Trust Your Memory: Verifiable Control of Smart Homes through Reinforcement Learning with Multi-dimensional Rewards

arXiv cs.AI / 4/14/2026

📰 NewsSignals & Early TrendsIdeas & Deep AnalysisModels & Research

Key Points

  • The paper argues that while LLM-based smart home assistants can handle real-time device control, reliably performing memory-driven device control remains difficult to evaluate and optimize.
  • It identifies limitations of existing benchmarks (they typically test either immediate control or generic memory retrieval) as well as RL training methods that provide only outcome-based supervision.
  • The authors propose using reinforcement learning with multi-dimensional rewards to deliver more intermediate feedback for fine-grained memory operations such as add/update/delete/use.
  • To support this, they release two resources: MemHomeLife, created from anonymized real-world long-term user interaction logs, and MemHome, a benchmark specifically for systematic evaluation of memory-driven device control.
  • The work targets better assessment and training of memory management behaviors in smart home scenarios, aiming to reduce local failures and improve overall fine-grained performance.

Abstract

Large Language Models (LLMs) have become a key foundation for enabling personalized smart home experiences. While existing studies have explored how smart home assistants understand user queries to control devices in real time, their ability to perform memory-driven device control remains challenging from both evaluation and methodological perspectives.
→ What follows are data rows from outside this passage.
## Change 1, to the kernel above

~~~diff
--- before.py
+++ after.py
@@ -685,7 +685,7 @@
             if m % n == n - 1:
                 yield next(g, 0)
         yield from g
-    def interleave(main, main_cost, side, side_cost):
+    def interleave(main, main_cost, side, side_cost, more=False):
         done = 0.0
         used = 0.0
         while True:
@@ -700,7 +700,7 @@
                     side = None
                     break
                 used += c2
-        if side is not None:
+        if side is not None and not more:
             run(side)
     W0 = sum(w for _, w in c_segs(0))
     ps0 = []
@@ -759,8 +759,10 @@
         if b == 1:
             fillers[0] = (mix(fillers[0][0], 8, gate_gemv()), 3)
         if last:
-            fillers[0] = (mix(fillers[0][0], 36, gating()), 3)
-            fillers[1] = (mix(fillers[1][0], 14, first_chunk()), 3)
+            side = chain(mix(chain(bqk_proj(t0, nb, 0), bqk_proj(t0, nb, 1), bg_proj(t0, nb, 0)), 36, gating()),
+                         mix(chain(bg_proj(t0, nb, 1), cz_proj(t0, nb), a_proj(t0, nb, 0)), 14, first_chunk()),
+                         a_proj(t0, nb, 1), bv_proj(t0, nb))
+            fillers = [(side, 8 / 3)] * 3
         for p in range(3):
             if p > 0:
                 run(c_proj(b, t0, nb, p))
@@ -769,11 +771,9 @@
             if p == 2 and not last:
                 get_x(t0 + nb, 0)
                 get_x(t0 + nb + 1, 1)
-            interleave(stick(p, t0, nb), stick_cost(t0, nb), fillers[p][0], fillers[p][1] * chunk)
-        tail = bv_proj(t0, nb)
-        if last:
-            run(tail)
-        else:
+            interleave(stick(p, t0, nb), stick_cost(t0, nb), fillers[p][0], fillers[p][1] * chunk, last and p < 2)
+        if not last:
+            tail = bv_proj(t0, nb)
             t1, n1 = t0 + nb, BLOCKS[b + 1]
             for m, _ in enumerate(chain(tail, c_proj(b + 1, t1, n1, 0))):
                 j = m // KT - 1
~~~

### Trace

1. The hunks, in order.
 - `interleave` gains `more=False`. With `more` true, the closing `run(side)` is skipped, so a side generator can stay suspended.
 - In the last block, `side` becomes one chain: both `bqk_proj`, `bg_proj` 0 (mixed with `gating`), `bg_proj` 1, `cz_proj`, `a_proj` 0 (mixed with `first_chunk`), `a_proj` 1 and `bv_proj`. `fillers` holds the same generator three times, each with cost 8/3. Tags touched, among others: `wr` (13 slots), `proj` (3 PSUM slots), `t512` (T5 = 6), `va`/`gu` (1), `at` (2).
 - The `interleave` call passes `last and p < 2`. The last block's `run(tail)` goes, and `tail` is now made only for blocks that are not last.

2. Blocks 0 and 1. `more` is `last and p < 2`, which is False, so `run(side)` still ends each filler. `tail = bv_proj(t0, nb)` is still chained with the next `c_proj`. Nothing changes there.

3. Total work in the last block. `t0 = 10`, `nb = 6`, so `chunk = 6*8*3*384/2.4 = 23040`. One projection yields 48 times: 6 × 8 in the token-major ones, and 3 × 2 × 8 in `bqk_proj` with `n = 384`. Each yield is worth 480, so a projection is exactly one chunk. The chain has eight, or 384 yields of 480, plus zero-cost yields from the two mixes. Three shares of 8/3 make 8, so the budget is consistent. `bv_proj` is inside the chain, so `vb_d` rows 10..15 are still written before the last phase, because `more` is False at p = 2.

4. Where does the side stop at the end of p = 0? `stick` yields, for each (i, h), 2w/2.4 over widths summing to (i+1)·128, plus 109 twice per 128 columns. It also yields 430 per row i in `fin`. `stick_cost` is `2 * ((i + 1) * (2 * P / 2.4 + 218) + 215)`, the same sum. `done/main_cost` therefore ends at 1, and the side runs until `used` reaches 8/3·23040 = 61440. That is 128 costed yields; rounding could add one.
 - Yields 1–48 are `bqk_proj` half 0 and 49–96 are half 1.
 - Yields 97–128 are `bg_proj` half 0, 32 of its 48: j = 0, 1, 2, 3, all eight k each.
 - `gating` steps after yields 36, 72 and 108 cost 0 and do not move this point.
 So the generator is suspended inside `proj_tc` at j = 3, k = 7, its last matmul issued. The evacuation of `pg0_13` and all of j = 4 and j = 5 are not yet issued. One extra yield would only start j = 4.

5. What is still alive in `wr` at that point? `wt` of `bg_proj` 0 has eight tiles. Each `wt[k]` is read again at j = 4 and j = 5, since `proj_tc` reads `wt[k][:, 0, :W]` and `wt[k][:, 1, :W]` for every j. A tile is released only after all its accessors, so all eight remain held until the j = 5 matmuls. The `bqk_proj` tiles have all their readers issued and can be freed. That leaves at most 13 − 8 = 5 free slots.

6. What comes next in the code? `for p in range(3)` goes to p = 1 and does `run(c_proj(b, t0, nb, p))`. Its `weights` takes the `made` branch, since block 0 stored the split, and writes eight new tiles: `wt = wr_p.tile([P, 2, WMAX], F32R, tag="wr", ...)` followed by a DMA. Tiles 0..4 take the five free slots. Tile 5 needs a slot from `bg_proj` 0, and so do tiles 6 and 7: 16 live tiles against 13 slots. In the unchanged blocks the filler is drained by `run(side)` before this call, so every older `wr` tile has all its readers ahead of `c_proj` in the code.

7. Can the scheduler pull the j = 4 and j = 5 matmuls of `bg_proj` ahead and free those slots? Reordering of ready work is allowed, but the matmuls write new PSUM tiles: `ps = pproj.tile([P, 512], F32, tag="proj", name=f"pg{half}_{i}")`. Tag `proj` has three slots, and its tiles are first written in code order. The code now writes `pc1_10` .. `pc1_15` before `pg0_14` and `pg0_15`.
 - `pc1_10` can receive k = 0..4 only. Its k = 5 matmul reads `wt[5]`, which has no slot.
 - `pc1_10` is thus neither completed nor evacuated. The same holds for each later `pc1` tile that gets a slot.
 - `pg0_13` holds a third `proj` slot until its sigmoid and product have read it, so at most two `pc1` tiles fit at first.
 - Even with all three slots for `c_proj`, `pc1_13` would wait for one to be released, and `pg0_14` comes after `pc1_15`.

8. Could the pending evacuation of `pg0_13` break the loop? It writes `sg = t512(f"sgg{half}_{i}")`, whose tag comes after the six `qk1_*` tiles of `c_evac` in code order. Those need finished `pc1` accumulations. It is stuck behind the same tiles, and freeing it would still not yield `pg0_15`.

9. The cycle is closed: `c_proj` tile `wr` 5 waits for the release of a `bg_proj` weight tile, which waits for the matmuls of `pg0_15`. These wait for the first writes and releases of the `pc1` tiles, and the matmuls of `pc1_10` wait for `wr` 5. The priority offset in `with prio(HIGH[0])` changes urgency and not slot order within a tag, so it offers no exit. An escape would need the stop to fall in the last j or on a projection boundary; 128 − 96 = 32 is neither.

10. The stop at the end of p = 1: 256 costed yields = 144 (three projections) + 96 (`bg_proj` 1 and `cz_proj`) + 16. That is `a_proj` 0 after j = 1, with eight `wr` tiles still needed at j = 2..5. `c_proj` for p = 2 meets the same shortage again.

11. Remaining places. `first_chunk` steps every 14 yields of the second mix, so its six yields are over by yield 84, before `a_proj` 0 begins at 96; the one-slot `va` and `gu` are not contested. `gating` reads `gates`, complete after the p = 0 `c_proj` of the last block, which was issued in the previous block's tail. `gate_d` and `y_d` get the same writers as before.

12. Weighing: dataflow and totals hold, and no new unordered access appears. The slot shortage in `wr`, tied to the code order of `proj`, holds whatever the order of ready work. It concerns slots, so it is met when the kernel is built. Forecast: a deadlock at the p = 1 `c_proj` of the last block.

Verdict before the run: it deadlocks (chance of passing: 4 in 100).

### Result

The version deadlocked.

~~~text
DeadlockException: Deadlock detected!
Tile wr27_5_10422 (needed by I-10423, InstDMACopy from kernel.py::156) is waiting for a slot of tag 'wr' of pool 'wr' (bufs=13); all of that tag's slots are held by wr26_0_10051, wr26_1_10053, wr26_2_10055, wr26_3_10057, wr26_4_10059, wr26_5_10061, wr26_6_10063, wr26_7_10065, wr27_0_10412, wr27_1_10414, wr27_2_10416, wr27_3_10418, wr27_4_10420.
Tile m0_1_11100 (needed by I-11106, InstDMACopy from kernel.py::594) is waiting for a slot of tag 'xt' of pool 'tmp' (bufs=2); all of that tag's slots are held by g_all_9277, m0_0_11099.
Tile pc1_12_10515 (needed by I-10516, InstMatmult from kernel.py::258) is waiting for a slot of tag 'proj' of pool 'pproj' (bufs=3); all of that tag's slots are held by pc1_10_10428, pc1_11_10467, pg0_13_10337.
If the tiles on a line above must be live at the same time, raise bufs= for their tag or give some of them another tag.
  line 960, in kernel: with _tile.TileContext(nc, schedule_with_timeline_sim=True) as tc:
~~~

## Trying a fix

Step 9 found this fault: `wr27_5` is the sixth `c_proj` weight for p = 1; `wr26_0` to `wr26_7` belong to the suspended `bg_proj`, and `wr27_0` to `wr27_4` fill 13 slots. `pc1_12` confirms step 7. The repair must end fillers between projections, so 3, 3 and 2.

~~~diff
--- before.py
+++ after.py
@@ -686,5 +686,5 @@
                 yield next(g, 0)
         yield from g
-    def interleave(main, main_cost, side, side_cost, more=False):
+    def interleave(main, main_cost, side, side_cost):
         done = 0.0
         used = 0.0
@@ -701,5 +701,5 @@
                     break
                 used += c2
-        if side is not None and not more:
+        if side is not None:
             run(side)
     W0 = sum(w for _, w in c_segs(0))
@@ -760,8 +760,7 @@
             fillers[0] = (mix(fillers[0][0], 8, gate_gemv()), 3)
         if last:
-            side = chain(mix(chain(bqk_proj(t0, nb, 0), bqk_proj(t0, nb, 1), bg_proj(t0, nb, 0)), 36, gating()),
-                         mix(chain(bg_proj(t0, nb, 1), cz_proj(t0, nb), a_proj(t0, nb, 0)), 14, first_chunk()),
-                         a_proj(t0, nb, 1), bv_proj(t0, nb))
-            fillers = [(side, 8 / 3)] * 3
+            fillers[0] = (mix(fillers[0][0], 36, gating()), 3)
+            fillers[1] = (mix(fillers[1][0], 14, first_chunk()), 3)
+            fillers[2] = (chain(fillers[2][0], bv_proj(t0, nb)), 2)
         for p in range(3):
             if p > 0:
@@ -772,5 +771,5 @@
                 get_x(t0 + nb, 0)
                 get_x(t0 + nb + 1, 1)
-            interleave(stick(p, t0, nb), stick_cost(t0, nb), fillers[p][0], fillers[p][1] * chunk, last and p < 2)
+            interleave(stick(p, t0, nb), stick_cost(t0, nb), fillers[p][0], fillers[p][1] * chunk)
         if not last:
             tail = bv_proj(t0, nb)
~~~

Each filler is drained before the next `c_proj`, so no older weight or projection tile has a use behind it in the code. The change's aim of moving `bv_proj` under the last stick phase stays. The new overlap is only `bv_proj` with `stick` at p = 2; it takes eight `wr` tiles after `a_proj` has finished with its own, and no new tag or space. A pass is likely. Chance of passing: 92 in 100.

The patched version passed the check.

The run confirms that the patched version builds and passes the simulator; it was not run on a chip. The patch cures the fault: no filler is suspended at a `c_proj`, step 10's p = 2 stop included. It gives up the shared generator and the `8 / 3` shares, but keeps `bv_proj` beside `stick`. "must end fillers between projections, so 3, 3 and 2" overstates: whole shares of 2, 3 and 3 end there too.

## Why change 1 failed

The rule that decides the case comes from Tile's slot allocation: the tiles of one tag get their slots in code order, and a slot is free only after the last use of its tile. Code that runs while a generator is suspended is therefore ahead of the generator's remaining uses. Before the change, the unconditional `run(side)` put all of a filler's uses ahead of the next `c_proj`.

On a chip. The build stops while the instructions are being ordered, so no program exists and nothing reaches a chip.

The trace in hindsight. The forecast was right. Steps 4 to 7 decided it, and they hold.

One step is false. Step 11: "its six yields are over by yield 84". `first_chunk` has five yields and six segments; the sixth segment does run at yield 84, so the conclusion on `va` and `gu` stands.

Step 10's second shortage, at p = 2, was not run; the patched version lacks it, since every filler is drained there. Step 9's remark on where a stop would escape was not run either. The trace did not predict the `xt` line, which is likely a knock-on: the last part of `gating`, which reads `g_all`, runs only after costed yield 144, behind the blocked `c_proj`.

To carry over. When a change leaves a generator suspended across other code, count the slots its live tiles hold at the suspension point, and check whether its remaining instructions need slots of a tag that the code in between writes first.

In terms of evaluation, existing benchmarks either focus on immediate device control or general open-domain memory retrieval tasks, and therefore cannot effectively evaluate a model's ability to perform memory-driven device control. Methodologically, while memory-driven device control can be approached using Reinforcement Learning, conventional RL methods generally rely on outcome-based supervision (i.e., whether the final task is achieved). This lack of intermediate feedback can lead to sub-optimal performance or local failures in fine-grained memory management tasks (adding, updating, deleting, and utilizing). To address these issues, we first release MemHomeLife, built from anonymized real-world long-term user interaction logs. To enable more fine-grained evaluation of different memory-related subtasks, we further construct MemHome, the first benchmark designed to systematically evaluate memory-driven device control in smart home scenarios.